This chapter describes the Heart Team and its development, inclusion of different specialties, tools for decision-making, and validation of the concept. Also discussed are its potential limitations.

The need for a Heart Team

Accumulating evidence suggest that decision-making in its current form may not be optimal; these is clear variability of care, and treatment recommendations are not always appropriate.

Data from the Euro Heart survey suggested that there were geographical differences among decisions to perform SAVR on patients with severe AS: 57% received SAVR in Eastern Europe while 73% in Western Europe [32]. In the European Association for Cardio-Thoracic Surgery (EACTS) database that included over one million patient records from 29 countries, the number of coronary procedures versus valvular procedures of the total case load was very diverse among countries, suggesting that decisions to perform surgery differ [33]. Strong evidence of variance in treatment for CAD comes from the Organization of Economic Cooperation and Development (OECD) that reported the number of CABG and PCI procedures of countries. In 2007, the mean PCI-to-CABG ratio among 24 countries throughout the world was 3.29 [34]. However, the ratio ranged from 0.67 in Mexico to 8.63 in Spain. Remarkably, there were severe discrepancies even in small neighbouring countries the Netherlands and Belgium, the number of CABG procedures per 100,000 inhabitants was 58.2 versus 135.4, respectively, and the number of PCI procedures 140.3 versus 435.1, respectively. There may be some differences in baseline patient characteristics accounting for part of the variance, but it is likely that it is multifactorial taking into consideration economic and reimbursement incentives, as well as clinician-related factors [28].

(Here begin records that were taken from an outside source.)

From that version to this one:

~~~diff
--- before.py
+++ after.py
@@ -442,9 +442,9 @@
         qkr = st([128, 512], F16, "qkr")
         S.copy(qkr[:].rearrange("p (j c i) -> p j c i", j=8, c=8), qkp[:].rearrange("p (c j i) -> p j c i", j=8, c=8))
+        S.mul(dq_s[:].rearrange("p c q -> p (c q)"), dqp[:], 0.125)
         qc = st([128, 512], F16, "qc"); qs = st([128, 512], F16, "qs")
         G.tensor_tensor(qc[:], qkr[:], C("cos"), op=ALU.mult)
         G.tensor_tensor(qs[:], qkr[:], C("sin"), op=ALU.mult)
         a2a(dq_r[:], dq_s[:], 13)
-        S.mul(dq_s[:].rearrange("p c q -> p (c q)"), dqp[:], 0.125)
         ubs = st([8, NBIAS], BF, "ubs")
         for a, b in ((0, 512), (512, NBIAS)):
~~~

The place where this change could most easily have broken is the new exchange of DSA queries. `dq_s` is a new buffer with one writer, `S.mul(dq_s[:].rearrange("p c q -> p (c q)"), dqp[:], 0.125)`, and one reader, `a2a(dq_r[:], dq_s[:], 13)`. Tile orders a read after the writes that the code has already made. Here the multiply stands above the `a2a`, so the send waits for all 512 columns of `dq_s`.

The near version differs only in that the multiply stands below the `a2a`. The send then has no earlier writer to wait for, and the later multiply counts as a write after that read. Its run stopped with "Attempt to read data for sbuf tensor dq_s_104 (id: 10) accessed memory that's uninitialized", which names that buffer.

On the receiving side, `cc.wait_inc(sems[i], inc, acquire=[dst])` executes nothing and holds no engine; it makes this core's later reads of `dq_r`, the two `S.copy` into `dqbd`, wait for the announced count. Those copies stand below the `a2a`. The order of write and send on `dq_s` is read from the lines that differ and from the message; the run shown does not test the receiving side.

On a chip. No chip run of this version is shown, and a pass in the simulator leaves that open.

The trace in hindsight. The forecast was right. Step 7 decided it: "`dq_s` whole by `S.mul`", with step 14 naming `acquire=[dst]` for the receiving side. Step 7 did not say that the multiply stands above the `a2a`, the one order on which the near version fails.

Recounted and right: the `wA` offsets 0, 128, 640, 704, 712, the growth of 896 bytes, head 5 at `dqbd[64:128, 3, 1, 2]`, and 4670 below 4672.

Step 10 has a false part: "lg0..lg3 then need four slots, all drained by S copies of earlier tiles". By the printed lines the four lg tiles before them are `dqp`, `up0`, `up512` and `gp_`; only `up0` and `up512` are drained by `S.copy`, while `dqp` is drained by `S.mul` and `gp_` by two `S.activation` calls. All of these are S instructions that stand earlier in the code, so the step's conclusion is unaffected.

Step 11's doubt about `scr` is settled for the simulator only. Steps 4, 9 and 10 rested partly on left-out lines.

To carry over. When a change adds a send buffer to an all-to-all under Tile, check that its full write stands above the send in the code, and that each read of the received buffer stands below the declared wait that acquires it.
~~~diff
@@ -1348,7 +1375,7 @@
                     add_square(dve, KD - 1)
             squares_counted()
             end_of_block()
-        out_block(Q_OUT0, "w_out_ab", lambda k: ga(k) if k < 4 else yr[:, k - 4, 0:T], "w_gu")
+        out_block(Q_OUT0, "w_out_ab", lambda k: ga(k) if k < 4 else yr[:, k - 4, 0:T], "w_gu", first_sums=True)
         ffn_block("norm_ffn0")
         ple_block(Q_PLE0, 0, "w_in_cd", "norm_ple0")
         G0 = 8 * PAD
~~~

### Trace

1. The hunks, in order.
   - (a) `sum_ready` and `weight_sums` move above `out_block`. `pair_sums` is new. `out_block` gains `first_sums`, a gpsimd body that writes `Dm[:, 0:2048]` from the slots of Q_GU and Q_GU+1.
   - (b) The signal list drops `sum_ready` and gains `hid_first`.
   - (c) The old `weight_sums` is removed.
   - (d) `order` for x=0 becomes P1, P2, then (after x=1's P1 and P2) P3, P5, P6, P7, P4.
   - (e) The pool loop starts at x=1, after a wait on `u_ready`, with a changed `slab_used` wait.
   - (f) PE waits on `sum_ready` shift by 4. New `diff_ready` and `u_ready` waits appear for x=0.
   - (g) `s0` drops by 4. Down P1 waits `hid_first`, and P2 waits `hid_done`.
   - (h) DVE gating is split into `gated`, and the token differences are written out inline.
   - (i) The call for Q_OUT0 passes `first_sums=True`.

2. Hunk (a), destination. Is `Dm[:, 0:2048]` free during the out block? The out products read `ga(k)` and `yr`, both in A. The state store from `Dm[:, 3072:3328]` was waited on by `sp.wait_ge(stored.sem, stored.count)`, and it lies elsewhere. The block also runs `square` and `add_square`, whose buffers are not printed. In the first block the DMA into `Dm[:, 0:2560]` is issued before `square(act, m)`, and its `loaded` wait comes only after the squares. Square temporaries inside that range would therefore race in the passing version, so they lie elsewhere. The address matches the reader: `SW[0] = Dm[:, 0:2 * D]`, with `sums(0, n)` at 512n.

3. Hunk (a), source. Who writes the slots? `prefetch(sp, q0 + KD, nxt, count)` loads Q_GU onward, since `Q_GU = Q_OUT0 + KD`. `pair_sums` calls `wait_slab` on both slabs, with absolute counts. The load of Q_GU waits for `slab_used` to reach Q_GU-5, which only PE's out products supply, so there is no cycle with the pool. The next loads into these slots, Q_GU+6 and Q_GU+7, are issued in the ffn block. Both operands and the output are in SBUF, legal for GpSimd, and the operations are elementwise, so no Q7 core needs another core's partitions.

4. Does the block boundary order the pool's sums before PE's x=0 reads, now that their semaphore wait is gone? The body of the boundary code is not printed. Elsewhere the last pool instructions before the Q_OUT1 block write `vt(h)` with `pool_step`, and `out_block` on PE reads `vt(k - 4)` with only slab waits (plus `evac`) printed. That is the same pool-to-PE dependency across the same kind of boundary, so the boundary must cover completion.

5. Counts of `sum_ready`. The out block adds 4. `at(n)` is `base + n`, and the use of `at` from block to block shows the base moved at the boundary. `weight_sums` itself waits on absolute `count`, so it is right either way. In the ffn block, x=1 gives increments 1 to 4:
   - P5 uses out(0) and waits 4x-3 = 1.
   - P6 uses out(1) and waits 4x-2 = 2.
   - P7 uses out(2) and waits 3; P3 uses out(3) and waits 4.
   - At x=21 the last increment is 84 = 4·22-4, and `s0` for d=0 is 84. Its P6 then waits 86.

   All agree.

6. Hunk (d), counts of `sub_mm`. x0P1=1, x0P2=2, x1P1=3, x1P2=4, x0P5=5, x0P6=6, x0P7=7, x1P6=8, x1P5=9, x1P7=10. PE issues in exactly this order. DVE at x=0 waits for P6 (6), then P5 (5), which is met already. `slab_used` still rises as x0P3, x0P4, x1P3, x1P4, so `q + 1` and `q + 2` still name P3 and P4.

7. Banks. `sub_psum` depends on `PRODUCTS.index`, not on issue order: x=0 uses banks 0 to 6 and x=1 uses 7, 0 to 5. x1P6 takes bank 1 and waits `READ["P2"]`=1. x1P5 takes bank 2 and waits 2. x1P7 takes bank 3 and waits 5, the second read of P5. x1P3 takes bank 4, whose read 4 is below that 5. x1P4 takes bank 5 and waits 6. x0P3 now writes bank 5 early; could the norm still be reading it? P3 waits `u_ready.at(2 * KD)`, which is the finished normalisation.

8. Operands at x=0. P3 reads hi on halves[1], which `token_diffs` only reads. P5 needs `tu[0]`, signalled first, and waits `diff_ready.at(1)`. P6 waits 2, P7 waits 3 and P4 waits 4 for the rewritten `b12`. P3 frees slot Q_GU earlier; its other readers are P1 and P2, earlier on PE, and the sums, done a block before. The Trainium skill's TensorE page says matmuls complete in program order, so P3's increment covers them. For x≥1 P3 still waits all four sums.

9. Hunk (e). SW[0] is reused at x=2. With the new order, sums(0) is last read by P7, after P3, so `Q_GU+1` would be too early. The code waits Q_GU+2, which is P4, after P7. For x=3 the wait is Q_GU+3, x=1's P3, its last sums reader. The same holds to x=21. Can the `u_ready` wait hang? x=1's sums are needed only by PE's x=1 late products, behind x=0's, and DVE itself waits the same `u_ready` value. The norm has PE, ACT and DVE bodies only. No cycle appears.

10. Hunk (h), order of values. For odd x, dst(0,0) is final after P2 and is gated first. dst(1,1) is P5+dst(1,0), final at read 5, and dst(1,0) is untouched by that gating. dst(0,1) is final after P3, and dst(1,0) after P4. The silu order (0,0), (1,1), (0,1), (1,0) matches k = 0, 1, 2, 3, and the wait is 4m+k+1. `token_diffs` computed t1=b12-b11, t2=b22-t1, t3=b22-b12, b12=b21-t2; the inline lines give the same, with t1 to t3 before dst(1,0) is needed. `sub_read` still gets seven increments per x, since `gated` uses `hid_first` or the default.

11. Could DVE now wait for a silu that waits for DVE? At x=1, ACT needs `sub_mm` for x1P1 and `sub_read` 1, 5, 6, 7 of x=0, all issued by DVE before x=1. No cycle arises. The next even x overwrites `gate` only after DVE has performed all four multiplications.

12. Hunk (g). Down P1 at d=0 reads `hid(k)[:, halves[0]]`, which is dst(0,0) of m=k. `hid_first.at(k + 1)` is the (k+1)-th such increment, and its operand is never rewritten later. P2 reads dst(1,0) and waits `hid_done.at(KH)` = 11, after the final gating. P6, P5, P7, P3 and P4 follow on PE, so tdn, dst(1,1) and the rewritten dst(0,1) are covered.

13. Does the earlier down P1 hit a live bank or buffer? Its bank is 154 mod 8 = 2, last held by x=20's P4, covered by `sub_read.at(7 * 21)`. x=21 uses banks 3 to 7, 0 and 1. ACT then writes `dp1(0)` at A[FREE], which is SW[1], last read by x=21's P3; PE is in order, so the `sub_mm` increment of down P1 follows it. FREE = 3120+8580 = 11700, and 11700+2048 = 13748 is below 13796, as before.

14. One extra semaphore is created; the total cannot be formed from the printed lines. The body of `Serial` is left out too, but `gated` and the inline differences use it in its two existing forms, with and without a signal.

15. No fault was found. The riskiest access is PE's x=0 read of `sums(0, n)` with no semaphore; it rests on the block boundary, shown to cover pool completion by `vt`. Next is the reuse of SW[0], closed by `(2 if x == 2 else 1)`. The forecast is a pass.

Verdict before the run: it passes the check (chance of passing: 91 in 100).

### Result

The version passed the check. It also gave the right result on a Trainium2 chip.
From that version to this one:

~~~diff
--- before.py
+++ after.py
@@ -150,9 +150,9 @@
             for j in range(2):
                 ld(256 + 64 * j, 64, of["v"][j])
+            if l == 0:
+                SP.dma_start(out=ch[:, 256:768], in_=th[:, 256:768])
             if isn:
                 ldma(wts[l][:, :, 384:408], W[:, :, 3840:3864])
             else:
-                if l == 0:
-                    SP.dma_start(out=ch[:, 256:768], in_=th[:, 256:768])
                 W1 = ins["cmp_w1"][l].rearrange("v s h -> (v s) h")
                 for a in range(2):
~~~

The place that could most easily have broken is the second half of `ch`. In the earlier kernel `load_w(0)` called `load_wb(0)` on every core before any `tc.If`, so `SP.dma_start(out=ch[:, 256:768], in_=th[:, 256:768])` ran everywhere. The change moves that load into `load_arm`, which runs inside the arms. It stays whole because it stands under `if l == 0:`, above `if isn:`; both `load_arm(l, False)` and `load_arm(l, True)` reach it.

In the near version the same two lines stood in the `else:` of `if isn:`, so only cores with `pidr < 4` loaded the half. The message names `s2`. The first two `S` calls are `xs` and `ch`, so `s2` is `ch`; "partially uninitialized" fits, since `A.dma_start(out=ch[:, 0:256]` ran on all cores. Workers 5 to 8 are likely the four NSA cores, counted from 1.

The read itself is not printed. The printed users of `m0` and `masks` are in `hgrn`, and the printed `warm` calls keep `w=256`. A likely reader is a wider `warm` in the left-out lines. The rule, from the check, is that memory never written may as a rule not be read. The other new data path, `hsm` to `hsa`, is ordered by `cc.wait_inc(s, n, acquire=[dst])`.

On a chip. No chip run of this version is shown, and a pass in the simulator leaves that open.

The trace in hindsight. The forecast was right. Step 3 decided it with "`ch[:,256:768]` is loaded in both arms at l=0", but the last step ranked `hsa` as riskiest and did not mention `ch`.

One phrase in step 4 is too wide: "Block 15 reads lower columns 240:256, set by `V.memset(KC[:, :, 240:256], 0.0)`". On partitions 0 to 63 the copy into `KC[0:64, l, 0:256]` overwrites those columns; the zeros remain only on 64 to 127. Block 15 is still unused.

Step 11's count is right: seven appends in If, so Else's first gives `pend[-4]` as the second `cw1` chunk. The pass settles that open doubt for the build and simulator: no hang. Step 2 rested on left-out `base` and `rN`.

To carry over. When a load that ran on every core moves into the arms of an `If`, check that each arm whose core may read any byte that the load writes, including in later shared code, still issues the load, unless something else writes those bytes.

As a result of such factors, patients may be subject to over- or undertreatment. Numerous studies have shown that cardiologists and surgeons sometimes inappropriately decide to perform either PCI, CABG, or treat patients medically [9, 10, 11, 12, 13, 28]. Substantial inter- and intrahospital variation of inappropriate rates for PCI reflect that the decision depends strongly on the treating clinician [10] although also on patient factors [35]. In recent studies evaluating inappropriate use of coronary revascularisation, inappropriate PCI was performed in ~10-20% and inappropriate CABG generally lower in ~1-3% [28, 35, 36][13].

The COURAGE trial demonstrated that PCI in addition to optimal medical therapy did not reduce cardiovascular events when compared to medical therapy alone in selected patients with stable coronary artery disease [14], and it remains unclear whether revascularization is beneficial in patients lacking evidence of ischemia [37]. Nevertheless, revascularisation can be underused. In a summary of older studies reporting the underuse of revascularization procedures, the rate was relatively consistent at 20-40% [28]. In a more recent study, again 31% of patients received medical therapy although revascularization with either PCI or CABG would have been appropriate [36]. Several studies have shown that the underuse of revascularization resulted in significantly higher rates of death, non-fatal myocardial infarction, or recurrent angina during mid- to long-term follow-up [28, 36][11].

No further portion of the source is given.